1.) Ok, so you provided some sources claiming that Arab leaders told Arabs to flee. All right. But I think the situation was more complex. The Palestinians left their homes (in 1947-48) for a variety of reasons. Some (mostly wealthy) Arabs left in anticipation of a war, thousands more responded to Arab leaders' calls to get out of the way of the advancing armies. Some were expelled. Many also simply fled to avoid being caught in the cross-fire of a war. The next question we should ask ourselves is why did Arabs declared war.
ReplyDelete2.) You mentioned Dalal Mughrabi and Coastal Road massacre. I think there are some similarities between it and King David Hotel bombing. Key words for both cases would be: "attack", "occupation", "freedom fighters", "terrorism", "deaths of innocent people".
Let me try to explain. Dalal's sister Rashida said, "The objective was not to kill civilians, but to reach the Knesset and demand the release of Palestinian prisoners." (source: wikipedia). If that's true, their goal was a military target (as you claim it was in Irgun's King David Hotel case). But in the end there were many innocent civilians killed (like in King David Hotel bombing). What's more, Rashida al-Mughrabi, interviewed about her sister's participation in the attack, also said: "The Israelis are the ones who forced her to carry out the attack because they expelled us and stole our lands. They caused us a great injustice by turning us into a nation of refugees, and, if it weren't for the occupation, Dalal would never have carried out the attack. ..." (source: wikipedia). So for Palestinians Dalal was not a terrorist, but "a fighter who fought for the liberation of her own land." (source: wikipedia)

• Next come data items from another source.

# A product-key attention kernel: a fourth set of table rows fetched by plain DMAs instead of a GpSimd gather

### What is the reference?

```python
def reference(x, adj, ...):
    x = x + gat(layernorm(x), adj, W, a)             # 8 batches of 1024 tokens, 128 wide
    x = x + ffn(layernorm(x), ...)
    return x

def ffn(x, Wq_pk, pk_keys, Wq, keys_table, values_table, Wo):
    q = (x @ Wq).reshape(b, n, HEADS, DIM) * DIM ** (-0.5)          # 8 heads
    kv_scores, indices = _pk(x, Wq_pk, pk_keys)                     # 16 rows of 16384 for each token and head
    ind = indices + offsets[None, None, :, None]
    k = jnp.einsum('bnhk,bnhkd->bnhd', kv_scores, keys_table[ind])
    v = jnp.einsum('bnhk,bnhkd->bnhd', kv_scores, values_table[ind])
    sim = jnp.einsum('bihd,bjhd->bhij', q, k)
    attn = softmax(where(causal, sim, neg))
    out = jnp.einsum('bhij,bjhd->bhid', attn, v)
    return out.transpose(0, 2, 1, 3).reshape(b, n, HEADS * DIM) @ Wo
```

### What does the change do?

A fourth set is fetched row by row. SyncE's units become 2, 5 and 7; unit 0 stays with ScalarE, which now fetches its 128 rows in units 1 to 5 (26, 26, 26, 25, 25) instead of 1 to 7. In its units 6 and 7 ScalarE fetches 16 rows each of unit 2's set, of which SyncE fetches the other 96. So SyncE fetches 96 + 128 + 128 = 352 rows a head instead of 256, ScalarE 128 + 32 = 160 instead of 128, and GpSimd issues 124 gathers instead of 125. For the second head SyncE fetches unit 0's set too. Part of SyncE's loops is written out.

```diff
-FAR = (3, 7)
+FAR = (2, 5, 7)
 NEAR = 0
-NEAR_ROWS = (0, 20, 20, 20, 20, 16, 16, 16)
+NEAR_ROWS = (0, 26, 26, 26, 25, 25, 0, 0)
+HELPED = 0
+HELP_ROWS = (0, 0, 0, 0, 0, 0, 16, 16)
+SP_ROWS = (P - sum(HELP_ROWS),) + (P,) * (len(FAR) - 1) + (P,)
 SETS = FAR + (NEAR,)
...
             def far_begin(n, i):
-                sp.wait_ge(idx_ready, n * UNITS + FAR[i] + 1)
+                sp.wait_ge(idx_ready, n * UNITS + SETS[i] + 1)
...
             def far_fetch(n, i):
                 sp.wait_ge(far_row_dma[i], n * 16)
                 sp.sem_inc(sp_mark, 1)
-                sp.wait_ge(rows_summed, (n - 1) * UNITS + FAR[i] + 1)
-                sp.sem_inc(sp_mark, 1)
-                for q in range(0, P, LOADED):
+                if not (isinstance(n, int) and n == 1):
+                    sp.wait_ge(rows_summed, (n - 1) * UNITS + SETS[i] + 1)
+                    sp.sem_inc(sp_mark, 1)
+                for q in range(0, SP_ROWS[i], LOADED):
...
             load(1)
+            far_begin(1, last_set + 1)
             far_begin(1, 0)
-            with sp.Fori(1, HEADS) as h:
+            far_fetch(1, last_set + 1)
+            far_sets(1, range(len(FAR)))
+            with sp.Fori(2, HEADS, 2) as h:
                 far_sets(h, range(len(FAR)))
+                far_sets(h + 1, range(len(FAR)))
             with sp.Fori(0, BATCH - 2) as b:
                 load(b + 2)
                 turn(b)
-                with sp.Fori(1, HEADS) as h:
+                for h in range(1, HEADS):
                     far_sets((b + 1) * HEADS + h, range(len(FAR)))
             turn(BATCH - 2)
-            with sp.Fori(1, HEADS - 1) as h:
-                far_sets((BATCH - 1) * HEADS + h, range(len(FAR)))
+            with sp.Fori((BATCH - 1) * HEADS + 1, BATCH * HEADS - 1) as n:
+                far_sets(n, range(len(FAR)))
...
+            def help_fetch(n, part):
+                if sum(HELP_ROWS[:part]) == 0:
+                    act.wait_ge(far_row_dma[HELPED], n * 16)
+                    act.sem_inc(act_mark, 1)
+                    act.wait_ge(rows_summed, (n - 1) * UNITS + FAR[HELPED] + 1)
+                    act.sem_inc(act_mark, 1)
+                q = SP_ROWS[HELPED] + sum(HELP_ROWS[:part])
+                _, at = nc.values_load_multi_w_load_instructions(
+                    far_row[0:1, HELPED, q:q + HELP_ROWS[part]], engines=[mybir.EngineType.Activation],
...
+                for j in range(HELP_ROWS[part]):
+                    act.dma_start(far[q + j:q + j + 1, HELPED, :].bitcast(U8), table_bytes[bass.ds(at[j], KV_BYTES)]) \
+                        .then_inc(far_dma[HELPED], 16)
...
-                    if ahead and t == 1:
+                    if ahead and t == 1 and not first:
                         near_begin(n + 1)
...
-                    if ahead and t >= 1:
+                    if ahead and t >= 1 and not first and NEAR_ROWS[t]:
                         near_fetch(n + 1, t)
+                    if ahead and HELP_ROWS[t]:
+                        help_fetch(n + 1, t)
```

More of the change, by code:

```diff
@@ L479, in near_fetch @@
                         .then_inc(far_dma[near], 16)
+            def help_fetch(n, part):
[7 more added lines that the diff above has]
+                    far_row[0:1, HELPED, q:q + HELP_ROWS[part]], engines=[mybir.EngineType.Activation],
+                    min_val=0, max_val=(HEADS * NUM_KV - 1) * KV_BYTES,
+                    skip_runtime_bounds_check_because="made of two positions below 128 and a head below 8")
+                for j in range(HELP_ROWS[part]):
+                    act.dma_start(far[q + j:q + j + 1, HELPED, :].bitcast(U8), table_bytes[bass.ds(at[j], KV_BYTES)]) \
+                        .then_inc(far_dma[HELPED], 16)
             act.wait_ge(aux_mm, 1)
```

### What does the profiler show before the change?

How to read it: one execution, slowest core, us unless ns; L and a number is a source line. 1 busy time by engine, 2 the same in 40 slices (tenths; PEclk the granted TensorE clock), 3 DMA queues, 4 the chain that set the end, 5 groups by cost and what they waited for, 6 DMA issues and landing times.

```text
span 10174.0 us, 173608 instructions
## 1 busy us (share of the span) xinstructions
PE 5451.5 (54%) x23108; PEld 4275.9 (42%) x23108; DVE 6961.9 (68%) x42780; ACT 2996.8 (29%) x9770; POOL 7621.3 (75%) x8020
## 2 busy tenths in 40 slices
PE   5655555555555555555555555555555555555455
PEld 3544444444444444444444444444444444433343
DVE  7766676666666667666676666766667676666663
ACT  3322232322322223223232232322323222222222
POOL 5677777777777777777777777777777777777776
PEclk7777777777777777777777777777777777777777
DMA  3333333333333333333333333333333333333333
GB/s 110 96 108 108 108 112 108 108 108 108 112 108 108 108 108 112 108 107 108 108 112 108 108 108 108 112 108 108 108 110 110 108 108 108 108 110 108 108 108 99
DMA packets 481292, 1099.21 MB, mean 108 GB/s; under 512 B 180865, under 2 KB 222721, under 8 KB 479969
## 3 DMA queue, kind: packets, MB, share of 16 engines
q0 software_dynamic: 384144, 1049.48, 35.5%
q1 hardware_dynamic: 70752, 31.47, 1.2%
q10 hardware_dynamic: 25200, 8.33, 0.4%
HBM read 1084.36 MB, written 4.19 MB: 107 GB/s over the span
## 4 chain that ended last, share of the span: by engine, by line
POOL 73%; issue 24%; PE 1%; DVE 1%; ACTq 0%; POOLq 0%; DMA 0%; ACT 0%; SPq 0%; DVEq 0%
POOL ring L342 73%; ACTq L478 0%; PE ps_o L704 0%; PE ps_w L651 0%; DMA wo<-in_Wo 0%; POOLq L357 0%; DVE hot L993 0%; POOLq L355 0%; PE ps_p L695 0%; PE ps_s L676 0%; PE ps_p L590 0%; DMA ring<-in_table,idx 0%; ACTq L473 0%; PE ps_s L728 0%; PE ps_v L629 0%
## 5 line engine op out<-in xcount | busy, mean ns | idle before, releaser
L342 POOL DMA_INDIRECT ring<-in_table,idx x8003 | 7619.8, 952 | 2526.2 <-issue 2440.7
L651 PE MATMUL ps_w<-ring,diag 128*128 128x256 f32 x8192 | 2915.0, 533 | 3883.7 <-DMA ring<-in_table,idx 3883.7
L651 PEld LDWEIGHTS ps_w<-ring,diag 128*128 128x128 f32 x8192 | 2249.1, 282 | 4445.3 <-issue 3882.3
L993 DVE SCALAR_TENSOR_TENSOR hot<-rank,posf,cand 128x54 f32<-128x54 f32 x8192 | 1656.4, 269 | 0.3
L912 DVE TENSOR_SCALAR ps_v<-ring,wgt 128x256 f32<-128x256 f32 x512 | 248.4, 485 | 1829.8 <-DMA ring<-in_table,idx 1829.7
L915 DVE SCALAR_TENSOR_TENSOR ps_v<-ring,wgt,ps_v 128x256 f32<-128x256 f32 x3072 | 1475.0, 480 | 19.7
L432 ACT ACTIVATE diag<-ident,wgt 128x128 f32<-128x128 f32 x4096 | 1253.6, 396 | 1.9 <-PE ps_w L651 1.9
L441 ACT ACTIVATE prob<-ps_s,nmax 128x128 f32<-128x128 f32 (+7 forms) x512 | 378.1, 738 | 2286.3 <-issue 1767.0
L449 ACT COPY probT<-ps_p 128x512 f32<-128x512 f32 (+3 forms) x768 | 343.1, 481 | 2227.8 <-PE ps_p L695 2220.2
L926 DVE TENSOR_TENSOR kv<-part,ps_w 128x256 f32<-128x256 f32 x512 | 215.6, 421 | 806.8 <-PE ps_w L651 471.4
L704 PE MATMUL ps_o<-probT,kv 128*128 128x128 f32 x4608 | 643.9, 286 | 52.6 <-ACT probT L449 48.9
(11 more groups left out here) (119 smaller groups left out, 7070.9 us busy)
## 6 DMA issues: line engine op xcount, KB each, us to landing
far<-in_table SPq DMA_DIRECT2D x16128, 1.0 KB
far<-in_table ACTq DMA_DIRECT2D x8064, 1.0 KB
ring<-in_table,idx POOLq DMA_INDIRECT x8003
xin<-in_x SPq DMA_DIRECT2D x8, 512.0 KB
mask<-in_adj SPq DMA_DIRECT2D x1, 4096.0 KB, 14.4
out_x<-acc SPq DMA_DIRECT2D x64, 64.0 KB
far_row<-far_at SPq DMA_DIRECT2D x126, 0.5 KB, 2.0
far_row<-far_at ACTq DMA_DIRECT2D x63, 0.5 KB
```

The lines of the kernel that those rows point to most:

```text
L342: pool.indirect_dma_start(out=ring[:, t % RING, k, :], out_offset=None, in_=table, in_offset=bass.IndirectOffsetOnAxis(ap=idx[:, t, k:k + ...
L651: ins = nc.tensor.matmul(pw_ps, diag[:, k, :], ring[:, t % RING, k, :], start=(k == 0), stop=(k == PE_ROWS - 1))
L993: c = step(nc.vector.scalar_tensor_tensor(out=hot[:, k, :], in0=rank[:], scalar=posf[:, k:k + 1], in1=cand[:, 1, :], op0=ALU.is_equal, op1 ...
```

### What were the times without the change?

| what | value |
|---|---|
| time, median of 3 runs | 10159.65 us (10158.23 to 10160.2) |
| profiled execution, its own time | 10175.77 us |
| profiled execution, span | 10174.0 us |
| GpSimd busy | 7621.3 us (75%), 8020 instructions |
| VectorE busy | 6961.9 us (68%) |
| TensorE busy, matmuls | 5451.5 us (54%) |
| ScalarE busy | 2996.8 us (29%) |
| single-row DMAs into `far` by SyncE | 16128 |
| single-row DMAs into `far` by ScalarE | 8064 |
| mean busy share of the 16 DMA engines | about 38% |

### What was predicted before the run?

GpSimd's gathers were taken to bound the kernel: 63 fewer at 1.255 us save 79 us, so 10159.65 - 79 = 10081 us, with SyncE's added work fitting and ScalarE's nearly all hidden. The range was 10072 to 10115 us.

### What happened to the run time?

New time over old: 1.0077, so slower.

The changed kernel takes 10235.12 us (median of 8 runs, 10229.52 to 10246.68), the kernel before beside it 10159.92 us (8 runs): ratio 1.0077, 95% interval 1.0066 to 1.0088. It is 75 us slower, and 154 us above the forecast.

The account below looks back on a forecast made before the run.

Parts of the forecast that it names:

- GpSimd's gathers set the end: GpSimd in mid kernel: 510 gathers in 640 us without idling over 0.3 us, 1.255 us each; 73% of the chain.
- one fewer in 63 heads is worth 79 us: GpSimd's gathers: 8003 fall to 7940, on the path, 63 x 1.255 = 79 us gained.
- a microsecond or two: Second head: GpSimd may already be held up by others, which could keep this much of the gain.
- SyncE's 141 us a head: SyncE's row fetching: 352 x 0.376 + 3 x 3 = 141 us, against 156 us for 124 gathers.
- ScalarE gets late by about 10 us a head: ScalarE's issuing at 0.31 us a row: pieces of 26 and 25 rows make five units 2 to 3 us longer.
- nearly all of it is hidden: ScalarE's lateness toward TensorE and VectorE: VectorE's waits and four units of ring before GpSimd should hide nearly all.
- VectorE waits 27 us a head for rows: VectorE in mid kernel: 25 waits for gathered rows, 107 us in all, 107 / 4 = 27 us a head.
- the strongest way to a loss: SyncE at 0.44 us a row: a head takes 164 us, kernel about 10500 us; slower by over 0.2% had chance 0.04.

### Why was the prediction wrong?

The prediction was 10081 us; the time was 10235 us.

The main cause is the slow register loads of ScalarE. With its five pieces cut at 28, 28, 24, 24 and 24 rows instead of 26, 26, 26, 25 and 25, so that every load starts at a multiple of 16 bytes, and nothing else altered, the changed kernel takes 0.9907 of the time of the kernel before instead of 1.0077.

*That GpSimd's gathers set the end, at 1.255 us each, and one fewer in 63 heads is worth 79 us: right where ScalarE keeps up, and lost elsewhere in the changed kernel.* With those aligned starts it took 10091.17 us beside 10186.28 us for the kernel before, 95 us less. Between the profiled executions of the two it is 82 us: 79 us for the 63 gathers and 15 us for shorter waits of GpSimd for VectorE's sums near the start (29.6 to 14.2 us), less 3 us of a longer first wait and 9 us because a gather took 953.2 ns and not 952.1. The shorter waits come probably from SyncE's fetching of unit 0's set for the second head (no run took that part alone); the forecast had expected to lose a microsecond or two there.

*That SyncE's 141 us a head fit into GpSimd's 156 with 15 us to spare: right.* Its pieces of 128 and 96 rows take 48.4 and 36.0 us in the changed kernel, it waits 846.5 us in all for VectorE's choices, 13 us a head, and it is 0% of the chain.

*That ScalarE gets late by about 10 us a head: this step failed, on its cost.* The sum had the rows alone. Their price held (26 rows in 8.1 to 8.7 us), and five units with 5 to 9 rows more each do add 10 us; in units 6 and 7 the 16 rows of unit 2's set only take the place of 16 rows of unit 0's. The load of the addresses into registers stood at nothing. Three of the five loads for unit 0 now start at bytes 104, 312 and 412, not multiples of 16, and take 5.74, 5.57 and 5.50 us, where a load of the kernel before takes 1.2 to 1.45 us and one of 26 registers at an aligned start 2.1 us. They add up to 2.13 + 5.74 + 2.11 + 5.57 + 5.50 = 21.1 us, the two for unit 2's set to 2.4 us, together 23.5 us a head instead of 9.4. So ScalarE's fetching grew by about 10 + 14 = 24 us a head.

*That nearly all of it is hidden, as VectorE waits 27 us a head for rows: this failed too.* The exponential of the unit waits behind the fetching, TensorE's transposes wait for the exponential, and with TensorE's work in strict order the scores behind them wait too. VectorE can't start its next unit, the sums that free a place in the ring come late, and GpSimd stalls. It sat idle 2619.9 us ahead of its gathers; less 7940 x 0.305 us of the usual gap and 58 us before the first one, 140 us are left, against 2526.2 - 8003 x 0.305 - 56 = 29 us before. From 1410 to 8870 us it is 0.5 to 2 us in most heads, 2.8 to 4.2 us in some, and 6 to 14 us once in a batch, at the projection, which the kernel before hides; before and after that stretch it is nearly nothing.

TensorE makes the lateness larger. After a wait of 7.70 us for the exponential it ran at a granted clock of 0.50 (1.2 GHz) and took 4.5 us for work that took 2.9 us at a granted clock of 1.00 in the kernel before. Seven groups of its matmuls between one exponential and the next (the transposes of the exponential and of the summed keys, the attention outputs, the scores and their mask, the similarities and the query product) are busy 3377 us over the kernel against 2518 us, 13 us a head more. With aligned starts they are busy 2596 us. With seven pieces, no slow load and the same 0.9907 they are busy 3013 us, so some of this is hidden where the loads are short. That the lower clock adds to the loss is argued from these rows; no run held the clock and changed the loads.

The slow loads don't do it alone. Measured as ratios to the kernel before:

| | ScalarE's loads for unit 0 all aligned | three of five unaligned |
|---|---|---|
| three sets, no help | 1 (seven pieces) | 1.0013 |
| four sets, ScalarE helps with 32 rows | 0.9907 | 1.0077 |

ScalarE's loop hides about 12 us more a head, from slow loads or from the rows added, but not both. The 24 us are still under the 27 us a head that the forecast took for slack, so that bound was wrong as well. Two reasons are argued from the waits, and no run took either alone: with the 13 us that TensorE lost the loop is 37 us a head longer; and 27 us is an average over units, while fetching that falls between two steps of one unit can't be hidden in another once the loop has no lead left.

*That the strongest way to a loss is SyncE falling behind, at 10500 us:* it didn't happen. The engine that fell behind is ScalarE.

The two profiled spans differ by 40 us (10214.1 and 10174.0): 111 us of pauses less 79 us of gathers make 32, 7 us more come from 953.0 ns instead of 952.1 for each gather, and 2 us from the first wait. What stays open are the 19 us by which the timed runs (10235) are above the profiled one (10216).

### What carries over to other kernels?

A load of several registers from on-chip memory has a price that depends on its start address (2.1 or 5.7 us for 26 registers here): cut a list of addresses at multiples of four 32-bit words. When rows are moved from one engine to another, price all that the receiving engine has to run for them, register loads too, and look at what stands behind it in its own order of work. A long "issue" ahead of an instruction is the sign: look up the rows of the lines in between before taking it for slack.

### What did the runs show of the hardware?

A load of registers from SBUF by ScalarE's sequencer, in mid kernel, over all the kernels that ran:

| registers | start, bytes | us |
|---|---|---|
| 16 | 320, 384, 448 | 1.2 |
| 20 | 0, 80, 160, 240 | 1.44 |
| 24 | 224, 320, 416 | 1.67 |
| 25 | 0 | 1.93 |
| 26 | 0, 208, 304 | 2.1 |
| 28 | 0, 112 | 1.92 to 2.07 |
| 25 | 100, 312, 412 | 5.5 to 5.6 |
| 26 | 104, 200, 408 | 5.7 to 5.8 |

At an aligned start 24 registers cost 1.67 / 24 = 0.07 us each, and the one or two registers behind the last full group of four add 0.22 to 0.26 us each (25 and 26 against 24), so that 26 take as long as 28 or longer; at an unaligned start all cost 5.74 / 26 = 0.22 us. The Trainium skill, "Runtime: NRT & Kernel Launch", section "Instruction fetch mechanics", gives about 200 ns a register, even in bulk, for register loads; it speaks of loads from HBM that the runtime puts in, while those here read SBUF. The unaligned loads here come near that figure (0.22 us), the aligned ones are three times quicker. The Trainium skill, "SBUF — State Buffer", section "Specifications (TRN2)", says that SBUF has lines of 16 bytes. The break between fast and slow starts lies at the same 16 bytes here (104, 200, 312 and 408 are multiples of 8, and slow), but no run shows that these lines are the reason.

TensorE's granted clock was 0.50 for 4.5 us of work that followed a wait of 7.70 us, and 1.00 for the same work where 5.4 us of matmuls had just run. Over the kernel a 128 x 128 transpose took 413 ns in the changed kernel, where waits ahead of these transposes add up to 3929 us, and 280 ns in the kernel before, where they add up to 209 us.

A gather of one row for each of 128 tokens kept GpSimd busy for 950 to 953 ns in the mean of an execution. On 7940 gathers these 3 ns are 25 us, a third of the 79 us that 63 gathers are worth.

Sounds similar to Netanyahu's words when he spoke about Irgun and their actions. He praises them as heros. Now ask Britains about Irgun. They'll tell you a different story.

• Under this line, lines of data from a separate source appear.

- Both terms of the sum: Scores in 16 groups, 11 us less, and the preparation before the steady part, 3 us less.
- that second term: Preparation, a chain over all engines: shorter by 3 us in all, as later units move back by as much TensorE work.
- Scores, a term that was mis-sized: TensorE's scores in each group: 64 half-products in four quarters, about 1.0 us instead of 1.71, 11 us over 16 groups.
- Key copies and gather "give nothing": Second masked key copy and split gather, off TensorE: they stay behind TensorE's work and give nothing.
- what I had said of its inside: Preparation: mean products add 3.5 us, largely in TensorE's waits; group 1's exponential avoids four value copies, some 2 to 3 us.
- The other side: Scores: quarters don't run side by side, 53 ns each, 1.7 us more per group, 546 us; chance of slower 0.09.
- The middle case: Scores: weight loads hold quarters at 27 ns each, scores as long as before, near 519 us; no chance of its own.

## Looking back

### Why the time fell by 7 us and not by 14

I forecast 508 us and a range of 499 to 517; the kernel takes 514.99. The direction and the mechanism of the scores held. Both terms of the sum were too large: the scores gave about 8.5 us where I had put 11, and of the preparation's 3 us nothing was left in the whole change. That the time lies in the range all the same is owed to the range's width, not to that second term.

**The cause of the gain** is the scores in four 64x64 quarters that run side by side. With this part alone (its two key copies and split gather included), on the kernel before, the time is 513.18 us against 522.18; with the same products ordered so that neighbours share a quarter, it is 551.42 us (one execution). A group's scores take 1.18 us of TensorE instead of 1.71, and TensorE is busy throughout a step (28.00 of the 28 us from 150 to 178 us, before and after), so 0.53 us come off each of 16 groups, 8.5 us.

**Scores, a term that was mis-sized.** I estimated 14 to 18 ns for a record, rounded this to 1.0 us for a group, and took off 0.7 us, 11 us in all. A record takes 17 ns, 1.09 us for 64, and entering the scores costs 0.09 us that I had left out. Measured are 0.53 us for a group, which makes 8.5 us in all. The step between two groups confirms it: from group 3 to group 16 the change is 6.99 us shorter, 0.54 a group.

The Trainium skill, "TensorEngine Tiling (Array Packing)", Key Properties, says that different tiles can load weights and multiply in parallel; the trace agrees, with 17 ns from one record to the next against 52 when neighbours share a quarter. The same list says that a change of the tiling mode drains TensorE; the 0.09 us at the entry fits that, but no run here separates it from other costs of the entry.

I'm sorry but I have to repeat myself: even if Britains had been warned, this does NOT absolve those who planted the bomb from responsibility for the deaths. Remember, Irgun and the Stern gang were regarded as terrorists and yet their terrorism resulted in the creation of the state of Israel. Which leads us to the old saying "One man's terrorist is another man's freedom fighter". So true.